Jim Rutenberg, Marylin W. Thompson, David D. Kirkpatrick y Stephen Labaton
El Universal
Jueves 21 de febrero de 2008
WASHINGTON.— Al inicio de la primera campaña por la Casa Blanca del senador John McCain, hace ocho años, la ansiedad sacudió a su pequeño círculo de consejeros.
Una cabildera había estado apareciendo con él en actos para recaudar fondos, en sus oficinas y a bordo del avión ejecutivo de un cliente. Convencidos de que la relación se había tornado romántica, algunos de sus más altos asesores intervinieron para proteger al candidato de sí mismo, instruyendo a miembros de su equipo para que impidieran el paso a la mujer, pidiéndole a ella en privado que se alejara y confrontándole a él, dijeron varias personas involucradas en esa campaña que pidieron el anonimato. Cuando medios noticiosos reportaron que John McCain había escrito cartas a reguladores gubernamentales a favor de un cliente de la cabildera, algunos asesores temieron por algún tiempo que la atención se pudiera volcar sobre la mujer, agregaron los ex miembros del equipo de campaña del senador.

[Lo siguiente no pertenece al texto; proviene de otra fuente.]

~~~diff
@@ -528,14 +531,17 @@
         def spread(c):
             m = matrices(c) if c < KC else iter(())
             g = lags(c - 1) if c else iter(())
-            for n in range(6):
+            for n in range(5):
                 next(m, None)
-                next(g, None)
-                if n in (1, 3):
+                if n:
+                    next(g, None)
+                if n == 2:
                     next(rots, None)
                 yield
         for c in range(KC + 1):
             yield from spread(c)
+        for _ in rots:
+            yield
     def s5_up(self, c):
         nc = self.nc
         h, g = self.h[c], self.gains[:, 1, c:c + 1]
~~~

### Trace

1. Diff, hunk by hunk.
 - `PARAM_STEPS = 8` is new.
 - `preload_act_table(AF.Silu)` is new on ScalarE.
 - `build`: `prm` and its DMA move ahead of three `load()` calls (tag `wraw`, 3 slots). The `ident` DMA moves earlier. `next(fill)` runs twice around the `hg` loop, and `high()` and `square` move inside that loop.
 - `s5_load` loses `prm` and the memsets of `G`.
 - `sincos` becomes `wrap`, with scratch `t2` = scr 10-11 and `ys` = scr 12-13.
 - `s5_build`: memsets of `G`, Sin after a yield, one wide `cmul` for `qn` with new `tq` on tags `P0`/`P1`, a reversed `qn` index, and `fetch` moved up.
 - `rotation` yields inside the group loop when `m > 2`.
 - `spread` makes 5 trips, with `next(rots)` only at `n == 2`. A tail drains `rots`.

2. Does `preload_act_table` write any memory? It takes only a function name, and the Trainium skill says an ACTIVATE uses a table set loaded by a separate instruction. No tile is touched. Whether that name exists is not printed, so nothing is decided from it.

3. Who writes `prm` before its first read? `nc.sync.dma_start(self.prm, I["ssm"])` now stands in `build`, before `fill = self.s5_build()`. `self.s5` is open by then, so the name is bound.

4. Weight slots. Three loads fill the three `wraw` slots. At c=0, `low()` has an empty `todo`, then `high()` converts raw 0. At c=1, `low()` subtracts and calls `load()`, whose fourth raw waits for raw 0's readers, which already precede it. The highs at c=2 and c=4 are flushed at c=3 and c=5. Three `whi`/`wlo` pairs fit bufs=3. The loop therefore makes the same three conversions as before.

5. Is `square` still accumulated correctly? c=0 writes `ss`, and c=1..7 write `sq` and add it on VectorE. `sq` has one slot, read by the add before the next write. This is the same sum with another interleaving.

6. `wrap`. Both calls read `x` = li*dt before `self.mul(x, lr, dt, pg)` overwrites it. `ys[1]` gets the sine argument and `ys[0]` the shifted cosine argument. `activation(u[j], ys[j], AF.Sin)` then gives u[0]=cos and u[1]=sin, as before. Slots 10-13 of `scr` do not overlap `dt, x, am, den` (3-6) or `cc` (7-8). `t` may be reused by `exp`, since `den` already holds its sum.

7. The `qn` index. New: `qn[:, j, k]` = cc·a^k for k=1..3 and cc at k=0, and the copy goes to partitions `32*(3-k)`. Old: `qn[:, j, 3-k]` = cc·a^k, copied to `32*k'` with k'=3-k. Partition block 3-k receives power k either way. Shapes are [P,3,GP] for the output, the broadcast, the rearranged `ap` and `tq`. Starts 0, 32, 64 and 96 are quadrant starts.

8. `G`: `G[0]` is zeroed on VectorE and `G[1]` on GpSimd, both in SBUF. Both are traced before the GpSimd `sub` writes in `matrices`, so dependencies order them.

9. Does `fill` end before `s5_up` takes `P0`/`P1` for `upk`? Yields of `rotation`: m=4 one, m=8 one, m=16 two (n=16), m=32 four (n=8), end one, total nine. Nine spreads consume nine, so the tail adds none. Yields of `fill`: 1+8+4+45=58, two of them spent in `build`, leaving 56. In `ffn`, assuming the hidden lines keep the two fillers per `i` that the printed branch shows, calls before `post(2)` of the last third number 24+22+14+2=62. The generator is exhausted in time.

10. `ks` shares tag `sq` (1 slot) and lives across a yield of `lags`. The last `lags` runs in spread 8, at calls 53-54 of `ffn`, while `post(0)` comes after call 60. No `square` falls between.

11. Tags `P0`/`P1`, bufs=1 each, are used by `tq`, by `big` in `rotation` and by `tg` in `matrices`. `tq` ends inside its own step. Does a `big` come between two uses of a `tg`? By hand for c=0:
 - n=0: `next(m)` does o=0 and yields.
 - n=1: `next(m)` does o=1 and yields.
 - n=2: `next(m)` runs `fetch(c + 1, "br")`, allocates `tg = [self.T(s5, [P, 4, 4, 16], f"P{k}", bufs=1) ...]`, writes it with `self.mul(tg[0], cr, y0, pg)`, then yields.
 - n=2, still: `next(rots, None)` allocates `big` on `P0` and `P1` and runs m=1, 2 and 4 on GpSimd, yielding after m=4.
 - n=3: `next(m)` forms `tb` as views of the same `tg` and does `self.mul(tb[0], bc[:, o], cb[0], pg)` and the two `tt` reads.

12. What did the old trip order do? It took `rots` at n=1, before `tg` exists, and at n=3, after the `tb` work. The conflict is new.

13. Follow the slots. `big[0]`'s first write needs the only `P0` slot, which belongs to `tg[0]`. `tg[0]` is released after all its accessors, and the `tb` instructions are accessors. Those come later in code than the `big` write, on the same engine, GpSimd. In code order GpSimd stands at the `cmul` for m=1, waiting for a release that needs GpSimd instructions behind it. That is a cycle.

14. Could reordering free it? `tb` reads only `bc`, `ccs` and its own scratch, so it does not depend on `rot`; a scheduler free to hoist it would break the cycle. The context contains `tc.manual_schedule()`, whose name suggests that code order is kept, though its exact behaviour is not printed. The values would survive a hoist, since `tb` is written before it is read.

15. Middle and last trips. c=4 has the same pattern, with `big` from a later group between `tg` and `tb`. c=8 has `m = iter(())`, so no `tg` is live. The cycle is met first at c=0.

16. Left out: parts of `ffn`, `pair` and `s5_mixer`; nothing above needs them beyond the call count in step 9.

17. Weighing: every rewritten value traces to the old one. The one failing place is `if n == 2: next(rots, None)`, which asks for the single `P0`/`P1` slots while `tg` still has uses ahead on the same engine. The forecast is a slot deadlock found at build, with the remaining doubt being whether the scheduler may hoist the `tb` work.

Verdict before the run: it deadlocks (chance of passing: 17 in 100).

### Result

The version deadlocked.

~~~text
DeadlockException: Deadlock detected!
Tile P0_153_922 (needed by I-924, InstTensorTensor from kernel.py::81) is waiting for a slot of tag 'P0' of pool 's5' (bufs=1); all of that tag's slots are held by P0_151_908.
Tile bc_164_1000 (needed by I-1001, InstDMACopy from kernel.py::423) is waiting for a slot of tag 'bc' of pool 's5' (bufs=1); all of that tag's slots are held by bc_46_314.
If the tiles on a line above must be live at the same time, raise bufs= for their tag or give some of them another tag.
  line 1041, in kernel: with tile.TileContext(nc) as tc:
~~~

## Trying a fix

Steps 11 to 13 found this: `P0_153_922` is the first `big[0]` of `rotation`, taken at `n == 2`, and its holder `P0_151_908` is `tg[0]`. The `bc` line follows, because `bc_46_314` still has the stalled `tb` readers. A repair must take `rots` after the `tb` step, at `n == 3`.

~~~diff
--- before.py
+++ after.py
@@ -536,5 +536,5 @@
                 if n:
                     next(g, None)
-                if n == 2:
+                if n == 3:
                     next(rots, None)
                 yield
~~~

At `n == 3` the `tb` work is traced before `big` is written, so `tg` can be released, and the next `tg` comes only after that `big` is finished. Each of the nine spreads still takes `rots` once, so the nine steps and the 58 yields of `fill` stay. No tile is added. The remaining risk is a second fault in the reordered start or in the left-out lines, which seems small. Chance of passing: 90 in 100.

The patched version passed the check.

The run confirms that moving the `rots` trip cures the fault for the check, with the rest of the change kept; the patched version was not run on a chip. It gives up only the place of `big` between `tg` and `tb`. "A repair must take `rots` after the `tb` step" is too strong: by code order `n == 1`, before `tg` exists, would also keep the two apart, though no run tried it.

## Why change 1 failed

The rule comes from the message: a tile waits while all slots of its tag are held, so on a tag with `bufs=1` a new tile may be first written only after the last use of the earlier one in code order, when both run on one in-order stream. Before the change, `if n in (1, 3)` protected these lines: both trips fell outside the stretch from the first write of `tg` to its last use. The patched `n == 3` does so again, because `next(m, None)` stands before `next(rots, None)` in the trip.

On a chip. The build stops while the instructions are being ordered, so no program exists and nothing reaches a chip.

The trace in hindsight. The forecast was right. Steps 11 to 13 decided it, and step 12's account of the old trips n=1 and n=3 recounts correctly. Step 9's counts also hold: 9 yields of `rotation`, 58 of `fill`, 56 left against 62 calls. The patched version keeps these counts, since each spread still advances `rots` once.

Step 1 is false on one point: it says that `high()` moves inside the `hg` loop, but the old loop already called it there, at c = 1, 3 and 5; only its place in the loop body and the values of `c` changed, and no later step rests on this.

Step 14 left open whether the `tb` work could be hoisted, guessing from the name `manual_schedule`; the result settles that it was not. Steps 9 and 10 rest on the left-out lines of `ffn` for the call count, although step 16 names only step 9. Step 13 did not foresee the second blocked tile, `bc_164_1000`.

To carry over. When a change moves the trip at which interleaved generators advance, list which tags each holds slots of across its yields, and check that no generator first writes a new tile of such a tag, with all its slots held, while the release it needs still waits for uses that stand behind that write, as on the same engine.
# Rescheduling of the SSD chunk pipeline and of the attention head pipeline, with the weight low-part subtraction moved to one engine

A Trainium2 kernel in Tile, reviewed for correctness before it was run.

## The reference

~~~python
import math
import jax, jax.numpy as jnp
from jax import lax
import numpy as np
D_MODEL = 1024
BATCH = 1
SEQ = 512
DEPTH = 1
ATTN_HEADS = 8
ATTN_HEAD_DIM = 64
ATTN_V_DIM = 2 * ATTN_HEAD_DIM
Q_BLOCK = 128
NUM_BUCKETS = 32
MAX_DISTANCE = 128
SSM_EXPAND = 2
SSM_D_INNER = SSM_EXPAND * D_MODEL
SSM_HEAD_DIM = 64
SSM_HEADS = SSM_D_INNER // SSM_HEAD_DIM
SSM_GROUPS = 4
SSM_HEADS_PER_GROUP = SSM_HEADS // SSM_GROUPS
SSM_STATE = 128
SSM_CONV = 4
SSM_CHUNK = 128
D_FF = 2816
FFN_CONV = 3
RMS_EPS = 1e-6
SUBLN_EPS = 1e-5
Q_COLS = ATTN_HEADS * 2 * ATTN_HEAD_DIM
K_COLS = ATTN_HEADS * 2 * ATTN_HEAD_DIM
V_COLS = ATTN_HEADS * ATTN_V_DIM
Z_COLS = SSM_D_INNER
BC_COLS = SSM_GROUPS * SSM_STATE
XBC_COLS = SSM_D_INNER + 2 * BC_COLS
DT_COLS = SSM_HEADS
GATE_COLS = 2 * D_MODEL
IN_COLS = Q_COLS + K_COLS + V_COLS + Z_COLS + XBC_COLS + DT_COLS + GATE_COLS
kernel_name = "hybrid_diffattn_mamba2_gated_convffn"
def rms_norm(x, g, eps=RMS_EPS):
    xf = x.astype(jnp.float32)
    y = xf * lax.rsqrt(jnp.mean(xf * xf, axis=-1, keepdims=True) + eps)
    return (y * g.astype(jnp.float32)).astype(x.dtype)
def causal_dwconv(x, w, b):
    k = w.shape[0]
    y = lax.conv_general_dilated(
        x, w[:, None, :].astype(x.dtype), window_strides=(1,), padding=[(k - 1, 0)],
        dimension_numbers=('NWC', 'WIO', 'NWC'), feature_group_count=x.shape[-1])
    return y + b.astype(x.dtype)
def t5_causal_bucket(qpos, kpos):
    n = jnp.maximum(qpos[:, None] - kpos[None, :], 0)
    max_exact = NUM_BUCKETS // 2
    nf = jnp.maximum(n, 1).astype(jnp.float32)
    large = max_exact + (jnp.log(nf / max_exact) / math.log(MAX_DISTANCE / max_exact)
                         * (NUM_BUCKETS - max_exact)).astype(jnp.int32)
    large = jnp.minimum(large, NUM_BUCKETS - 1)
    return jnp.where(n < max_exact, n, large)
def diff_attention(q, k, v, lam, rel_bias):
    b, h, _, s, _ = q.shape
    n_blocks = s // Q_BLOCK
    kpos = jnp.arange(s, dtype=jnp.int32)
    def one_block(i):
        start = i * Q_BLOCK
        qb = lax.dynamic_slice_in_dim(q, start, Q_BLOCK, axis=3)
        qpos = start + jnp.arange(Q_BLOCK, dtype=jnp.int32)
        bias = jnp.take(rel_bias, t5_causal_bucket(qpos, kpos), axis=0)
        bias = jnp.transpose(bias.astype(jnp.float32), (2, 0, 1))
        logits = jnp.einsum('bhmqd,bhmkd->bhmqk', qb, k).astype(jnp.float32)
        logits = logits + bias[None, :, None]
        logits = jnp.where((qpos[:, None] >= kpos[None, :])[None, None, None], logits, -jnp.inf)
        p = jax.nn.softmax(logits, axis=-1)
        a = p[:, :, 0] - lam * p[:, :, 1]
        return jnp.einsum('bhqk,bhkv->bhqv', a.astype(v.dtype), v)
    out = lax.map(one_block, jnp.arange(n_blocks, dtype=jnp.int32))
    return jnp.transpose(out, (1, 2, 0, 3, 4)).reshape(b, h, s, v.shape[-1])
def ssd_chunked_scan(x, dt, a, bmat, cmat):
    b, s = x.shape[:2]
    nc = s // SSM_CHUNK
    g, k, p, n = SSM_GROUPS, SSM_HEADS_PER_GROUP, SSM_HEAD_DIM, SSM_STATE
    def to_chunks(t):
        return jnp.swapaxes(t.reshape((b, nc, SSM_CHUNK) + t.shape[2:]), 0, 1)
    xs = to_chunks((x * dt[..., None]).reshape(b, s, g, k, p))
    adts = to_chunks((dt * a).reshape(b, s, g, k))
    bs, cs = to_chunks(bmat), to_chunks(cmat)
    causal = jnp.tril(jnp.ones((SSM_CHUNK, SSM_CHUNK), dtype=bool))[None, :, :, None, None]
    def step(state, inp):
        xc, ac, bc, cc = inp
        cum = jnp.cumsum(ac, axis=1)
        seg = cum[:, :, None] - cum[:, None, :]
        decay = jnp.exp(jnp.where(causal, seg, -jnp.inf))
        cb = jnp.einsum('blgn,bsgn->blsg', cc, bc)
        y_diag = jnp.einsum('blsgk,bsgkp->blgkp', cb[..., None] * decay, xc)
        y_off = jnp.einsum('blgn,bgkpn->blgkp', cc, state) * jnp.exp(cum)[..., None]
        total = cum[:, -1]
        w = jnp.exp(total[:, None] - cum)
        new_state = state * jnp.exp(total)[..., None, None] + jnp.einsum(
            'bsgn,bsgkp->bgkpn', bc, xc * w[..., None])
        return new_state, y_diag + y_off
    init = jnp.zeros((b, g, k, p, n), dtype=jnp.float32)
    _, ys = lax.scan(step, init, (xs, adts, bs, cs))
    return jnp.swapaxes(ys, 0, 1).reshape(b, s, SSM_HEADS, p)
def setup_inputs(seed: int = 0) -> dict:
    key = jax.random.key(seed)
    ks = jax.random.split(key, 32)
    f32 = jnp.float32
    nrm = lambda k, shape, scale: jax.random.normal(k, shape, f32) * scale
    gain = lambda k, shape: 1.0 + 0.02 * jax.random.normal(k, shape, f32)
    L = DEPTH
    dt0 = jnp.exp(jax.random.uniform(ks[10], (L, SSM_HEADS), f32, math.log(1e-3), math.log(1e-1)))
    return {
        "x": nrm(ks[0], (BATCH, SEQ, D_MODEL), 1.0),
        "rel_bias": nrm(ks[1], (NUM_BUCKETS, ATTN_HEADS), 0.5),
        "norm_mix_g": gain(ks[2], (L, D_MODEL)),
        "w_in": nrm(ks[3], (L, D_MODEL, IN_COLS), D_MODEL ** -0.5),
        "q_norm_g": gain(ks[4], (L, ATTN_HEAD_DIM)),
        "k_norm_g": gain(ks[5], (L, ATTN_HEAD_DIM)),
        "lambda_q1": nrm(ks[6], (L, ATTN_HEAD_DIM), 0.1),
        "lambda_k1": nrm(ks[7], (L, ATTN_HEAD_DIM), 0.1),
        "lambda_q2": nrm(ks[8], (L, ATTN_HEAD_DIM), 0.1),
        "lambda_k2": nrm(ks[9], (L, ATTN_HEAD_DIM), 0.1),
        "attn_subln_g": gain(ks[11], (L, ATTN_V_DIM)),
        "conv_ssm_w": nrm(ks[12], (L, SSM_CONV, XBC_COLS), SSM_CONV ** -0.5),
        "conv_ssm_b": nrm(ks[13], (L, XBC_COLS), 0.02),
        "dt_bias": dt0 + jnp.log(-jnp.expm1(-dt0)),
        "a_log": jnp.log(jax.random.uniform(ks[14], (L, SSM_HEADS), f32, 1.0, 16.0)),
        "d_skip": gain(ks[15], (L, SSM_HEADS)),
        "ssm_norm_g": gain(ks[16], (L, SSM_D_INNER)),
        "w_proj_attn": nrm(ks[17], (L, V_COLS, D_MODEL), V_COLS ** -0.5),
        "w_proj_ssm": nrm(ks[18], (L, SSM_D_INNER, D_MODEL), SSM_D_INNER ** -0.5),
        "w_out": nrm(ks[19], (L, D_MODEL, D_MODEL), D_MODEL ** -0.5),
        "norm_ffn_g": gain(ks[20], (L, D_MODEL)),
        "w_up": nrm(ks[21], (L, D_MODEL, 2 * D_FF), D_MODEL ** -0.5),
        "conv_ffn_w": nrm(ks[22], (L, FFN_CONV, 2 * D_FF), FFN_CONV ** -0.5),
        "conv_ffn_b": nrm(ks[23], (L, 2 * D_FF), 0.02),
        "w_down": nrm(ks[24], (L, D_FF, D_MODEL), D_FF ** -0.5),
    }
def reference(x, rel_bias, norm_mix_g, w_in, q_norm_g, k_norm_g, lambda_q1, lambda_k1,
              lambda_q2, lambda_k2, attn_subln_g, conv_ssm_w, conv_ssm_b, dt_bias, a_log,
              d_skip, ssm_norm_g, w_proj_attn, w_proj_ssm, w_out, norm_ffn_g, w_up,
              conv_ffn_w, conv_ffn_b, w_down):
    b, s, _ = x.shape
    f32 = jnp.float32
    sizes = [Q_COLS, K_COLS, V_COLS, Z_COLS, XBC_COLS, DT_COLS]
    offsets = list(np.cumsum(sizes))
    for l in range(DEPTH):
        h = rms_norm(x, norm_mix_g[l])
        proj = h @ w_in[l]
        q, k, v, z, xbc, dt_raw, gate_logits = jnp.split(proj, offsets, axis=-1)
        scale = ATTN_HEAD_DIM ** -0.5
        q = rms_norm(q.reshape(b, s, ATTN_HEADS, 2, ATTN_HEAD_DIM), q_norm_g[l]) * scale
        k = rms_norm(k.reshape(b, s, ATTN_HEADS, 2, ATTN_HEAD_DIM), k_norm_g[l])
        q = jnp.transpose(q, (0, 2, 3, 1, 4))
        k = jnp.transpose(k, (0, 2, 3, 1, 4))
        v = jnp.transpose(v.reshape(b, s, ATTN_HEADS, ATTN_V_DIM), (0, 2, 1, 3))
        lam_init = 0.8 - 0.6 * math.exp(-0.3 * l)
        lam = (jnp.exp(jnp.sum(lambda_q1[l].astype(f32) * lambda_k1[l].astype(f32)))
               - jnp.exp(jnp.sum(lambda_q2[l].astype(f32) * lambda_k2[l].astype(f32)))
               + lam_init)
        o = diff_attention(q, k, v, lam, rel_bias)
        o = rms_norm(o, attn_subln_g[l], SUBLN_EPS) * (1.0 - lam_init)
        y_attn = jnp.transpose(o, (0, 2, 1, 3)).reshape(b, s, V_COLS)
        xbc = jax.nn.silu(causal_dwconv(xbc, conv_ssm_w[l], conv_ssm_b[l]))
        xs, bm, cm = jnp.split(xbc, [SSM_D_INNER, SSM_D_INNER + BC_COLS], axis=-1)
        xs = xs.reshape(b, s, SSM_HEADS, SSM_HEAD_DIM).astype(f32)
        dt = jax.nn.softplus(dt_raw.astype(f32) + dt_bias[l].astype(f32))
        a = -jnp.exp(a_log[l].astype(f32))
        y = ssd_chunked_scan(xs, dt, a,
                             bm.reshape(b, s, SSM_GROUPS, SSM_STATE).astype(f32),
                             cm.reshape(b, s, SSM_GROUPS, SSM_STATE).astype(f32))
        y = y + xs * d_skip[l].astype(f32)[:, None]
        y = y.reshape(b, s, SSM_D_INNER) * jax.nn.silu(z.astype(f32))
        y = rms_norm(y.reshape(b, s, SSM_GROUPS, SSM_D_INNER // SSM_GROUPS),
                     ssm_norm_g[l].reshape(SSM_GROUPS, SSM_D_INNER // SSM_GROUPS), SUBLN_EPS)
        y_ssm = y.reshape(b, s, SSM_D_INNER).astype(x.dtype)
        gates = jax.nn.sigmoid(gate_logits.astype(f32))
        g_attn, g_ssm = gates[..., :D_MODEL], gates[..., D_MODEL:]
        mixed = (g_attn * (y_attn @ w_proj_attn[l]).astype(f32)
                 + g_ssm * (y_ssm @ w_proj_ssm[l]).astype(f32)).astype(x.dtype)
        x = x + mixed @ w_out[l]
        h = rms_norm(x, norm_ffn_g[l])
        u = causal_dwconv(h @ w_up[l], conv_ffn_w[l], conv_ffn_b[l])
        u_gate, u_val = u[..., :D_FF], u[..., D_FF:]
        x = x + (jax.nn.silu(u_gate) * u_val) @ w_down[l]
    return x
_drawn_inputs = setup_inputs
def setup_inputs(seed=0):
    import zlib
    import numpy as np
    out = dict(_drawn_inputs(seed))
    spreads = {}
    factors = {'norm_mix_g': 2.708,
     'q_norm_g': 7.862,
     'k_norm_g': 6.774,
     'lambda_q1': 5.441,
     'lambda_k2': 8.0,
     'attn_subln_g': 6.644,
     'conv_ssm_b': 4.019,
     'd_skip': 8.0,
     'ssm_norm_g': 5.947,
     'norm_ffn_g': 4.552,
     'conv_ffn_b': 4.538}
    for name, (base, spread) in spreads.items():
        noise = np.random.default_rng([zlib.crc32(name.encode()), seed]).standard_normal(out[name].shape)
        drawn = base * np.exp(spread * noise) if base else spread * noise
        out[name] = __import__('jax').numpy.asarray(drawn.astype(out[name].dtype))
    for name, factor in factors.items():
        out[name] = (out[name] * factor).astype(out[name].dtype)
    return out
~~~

McCain, de 71 años, y la cabildera Vicki Iseman, de 40, dijeron que nunca tuvieron un romance. Pero para los consejeros del senador la mera suposición de un vínculo con una cabildera cuyos clientes frecuentemente tenían negocios ante el comité del Senado que McCain dirigió, amenazó la historia de redención y rectitud que definía su identidad política.
Había pasado una década desde que un favor oficial para un amigo con problemas regulatorios casi terminaba con la carrera política de McCain, al entramparlo en el escándalo conocido como Keating Five (junto con otros cuatro senadores fue acusado en 1986 de intentar ayudar a una empresa de la corporación Keating, investigada por estafa). En los años siguientes, McCain se reinventó como el azote de los intereses especiales, un cruzado de estrictas normas éticas y de finaciamiento de campaña, un hombre de honor escarmentado por la vergüenza.
Las preocupaciones acerca de la relación de McCain con Iseman subrayaron una paradoja que perdura en su carrera tras el escándalo Keating. Aunque ha prometido regirse por las normas éticas más elevadas, su confianza en su propia integridad ha parecido a veces cegarlo a potencialmente embarazosos conflictos de intereses.
McCain prometió por ejemplo nunca volar directamente de Washington a Phoenix, su lugar de residencia, para evitar la impresión de ser interesado, debido a que él auspició una ley que abrió esa ruta hace una década. Pero como otros legisladores, el senador frecuentemente voló en aviones de ejecutivos que buscaban su apoyo, incluyendo poderosos empresarios de medios como Rupert Murdoch, Michael R. Bloomberg y Lowell W. Paxson, un cliente de Iseman. (El año pasado, el senador votó a favor de eliminar esa práctica).